Well, what would happen if I made the boxcar abandoned on a cut siding by the old elevator? Plan came into being and I laid the siding and positioned the various buildings into place temporarily. I had an open space to be filled and nothing seemed appropriate until I remembered…
Col. Sanders' Kentucky Fried Chicken
Now, I keep a supply of project kits on a shelf under the layout and one of them was a Kentucky Fried Chicken store that I picked up years ago. No, they don't call it Kentucky Fried Chicken any longer. Now, it's KFC and they don't say, "it's finger lickin' good" either, but Colonel Sanders did.
This kit is built exactly as it came out of the box. I have painted nothing and added nothing except a touch of dust weathering so that the vents in the cupola will show in the photos.
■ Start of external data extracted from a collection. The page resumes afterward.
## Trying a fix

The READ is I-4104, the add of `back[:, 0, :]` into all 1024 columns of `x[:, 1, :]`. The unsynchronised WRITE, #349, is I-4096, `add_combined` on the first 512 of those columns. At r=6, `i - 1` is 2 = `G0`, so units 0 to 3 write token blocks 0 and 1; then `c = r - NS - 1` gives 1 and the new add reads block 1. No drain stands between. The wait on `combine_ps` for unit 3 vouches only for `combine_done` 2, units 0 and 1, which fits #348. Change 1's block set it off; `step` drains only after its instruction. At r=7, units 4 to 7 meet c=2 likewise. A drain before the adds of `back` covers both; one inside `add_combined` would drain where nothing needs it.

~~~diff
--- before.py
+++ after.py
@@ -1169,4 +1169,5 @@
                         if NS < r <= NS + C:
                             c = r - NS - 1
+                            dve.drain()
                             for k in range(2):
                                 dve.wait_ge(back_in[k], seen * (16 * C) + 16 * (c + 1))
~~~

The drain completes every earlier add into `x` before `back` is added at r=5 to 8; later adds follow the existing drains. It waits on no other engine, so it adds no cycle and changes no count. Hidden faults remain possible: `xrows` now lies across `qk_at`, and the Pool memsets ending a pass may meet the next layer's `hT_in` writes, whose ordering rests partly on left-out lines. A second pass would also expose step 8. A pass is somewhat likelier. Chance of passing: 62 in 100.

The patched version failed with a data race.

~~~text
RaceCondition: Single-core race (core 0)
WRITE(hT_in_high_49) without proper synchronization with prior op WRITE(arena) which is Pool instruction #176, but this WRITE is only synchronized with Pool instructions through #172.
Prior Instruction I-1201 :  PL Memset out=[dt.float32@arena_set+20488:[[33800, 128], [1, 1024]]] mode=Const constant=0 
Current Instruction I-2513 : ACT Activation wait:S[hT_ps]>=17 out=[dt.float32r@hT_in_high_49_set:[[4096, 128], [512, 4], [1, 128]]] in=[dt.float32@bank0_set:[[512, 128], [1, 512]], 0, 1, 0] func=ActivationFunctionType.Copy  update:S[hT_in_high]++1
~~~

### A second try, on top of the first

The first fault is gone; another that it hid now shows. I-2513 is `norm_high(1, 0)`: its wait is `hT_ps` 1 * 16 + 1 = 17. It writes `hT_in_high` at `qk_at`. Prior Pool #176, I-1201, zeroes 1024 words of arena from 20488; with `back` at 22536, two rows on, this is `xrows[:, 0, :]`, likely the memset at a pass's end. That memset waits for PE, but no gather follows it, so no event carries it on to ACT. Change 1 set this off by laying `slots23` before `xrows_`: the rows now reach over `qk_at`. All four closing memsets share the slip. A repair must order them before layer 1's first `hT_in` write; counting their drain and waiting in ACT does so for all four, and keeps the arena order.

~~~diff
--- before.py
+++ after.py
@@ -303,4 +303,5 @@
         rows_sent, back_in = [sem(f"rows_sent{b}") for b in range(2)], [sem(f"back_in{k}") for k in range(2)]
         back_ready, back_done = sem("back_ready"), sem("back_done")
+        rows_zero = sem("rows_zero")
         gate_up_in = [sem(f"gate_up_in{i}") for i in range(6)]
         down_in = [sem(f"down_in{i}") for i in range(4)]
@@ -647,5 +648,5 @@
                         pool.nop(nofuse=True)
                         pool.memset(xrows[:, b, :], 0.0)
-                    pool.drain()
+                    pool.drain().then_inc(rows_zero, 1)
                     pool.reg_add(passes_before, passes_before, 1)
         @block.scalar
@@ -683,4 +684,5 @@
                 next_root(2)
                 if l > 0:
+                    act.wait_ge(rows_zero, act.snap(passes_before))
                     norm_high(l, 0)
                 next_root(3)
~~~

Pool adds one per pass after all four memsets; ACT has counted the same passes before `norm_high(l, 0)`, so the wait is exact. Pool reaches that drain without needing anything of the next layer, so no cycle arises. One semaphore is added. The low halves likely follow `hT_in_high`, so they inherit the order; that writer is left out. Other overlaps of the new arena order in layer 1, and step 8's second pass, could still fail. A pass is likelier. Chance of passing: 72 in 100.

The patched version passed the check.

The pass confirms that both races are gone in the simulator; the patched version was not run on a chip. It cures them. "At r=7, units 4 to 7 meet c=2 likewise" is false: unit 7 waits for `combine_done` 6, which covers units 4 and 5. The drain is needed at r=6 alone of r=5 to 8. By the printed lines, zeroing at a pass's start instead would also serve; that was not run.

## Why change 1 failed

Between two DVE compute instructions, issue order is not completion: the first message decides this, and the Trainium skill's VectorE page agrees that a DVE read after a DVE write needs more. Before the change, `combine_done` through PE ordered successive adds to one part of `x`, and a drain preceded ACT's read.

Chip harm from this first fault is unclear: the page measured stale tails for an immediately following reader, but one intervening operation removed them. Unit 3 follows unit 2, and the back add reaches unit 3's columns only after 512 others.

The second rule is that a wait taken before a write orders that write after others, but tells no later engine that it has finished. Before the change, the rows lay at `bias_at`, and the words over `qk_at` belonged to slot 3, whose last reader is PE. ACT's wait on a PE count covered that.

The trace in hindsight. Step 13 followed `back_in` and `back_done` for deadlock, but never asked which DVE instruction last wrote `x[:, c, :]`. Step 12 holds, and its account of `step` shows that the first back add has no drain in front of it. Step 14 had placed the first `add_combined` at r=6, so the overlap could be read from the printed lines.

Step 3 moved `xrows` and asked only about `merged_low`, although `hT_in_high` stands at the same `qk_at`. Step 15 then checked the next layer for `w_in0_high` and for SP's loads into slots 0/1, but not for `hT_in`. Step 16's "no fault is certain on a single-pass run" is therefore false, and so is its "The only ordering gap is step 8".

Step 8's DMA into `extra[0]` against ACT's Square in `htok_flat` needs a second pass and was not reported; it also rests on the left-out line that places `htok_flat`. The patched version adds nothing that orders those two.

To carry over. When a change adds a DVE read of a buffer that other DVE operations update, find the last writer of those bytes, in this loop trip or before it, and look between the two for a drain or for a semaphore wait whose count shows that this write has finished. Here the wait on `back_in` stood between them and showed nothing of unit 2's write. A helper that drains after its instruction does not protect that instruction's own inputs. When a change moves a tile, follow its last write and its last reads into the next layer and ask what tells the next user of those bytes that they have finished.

Before it goes on the layout, I will add people, tables, lights, paint the concrete and weather it lightly. I will also add a parking lot to the right side and it will fill the gap where the highway turns as it leaves town.
Why did I pick the Colonel Sanders' kit as the building for this spot? It hasn't been on the market for years. In fact, it is said that Life Like never made one. They did and here it is. But I built it because I met Col. Sanders in the 1960s at a small obscure church graveyard in Southern Indiana. He and his wife were researching grave markers as were my parents. They exchanged information about the family names that they had seen in various places when the Colonel asked, 'Do you know who I am?" Now, here was an older gentleman dressed in a white suit with a goatee and a walking stick with a silver handle asking if we knew who he was. We all said, "No." Duhhh!
He was a remarkable man who knew who had the franchise in Anderson and exactly where it was. That impressed me. He made it a habit to visit his stores and eat there and it had better be right. That impressed me even more. Much about him I learned later, but he was just a friendly person in his actions. That's why this little restaurant will have a place on my railroad. I met the man and he was nothing like the cartoon character that they use today.
I hope that you enjoy this kit-based trip down memory lane. I know that I did as I built it.